Monday, February 28, 2022

Doomsday, Cult TV on VOD

This Ulster County cult prides itself on its sustainability, but it doesn’t always sustain its members. Sure, they murder one in the prologue, but that helps keep their carbon footprint to a minimum. John Kerry would surely approve. After all, he will overlook any of the human rights abuses committed by Putin and the CCP, in exchange for lip service on global warming. However, he isn’t about to don the cult’s burlap sackcloth. Just like dictators do what dictators do, cults do what cults do, even if their rhetoric is as green as Kermit the Frog. The Ulster County “yoga” collective is no exception in Sonja O’Hara’s eight-episode Doomsday, which releases tomorrow on VOD.

Dagny is weird and off-putting even by the standards of cult leaders. In addition to sustainability, she also preaches abstinence, except for Camden, who often lures in new recruits with her sexual wiles. Apparently, Dagny hasn’t been so strictly abstinent either, as some surprised cult members can see when they spy her baby-bump.

Camden’s latest recruit seems to be quite a catch. He is friendly, helpful, and hard-working. He also has his own agenda, but he doesn’t fully understand what he is walking into. Presumably, things are going to get really bad, in a Branch Davidian kind of way, at least judging from the flashforwards we see of the various cultists giving their video depositions to police.

Although it doesn’t exactly scream daytime television,
Doomsday was nominated for a Daytime Emmy (affiliated with Vimeo). There is plenty of sex, but it is more neurotic than erotic. The real problem though is how much time the characters spend gamboling in the fields rather than doing something to advance the narrative. Of the three episodes provided for review, the first two feel rather slow and padded (they run over fifty minutes in length), while the third is weirdly brief, clocking in under a quarter of an hour.

Creator O’Hara definitely has a dangerous vibe going on as the seductive Camden. However, Karin Agstam’s Dagny, looking like a cross between Carole Kane and Tilda Swinton, projects neither charm nor sinister menace. It would be rather embarrassing to be brainwashed and exploited by her. However, Mark St. Cyr provides an intriguing counterpoint to the hippy-dippiness as John, the self-assured infiltrator.
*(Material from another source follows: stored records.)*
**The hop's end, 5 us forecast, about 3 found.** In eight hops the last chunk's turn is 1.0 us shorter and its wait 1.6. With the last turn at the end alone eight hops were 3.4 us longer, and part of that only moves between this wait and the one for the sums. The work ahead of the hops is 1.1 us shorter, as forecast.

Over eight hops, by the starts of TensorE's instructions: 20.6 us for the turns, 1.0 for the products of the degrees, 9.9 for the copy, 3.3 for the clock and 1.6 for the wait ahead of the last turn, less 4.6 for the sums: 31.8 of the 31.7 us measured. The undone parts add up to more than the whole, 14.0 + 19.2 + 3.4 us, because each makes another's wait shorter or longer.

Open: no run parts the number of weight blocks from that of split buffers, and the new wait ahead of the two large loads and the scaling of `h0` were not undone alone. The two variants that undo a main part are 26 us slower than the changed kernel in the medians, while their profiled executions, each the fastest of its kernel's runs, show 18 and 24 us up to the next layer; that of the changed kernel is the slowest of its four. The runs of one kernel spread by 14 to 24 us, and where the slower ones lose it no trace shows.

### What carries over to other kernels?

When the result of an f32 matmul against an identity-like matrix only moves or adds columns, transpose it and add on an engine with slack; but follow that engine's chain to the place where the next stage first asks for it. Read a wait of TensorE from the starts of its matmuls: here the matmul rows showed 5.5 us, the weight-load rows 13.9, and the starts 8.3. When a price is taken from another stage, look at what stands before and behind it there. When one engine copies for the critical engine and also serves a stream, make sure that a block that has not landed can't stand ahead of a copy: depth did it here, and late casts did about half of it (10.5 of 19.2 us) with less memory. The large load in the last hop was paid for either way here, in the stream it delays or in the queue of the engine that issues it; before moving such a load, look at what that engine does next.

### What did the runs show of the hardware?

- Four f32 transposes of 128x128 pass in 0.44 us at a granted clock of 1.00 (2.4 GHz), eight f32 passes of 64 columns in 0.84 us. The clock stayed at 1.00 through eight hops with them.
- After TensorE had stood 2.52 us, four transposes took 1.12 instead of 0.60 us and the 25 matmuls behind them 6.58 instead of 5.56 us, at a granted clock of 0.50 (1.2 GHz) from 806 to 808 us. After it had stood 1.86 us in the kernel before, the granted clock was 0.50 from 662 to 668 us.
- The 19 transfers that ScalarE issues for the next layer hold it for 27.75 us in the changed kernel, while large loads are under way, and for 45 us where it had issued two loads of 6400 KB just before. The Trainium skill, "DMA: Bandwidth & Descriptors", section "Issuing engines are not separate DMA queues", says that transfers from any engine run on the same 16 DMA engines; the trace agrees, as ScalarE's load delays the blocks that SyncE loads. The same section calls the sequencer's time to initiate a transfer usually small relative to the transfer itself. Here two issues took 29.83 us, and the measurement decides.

The slow-burning in the first three episodes is just too slow. Maybe the horror and thriller elements pick up in the later episodes, but if that’s true, it’s a tough slog getting there. Still,
Doomsday probably is an accurate representation of green-themed cults out there, which does make it scary. Not recommended based on what we’ve seen so far, Doomsday releases tomorrow (3/1) on VOD.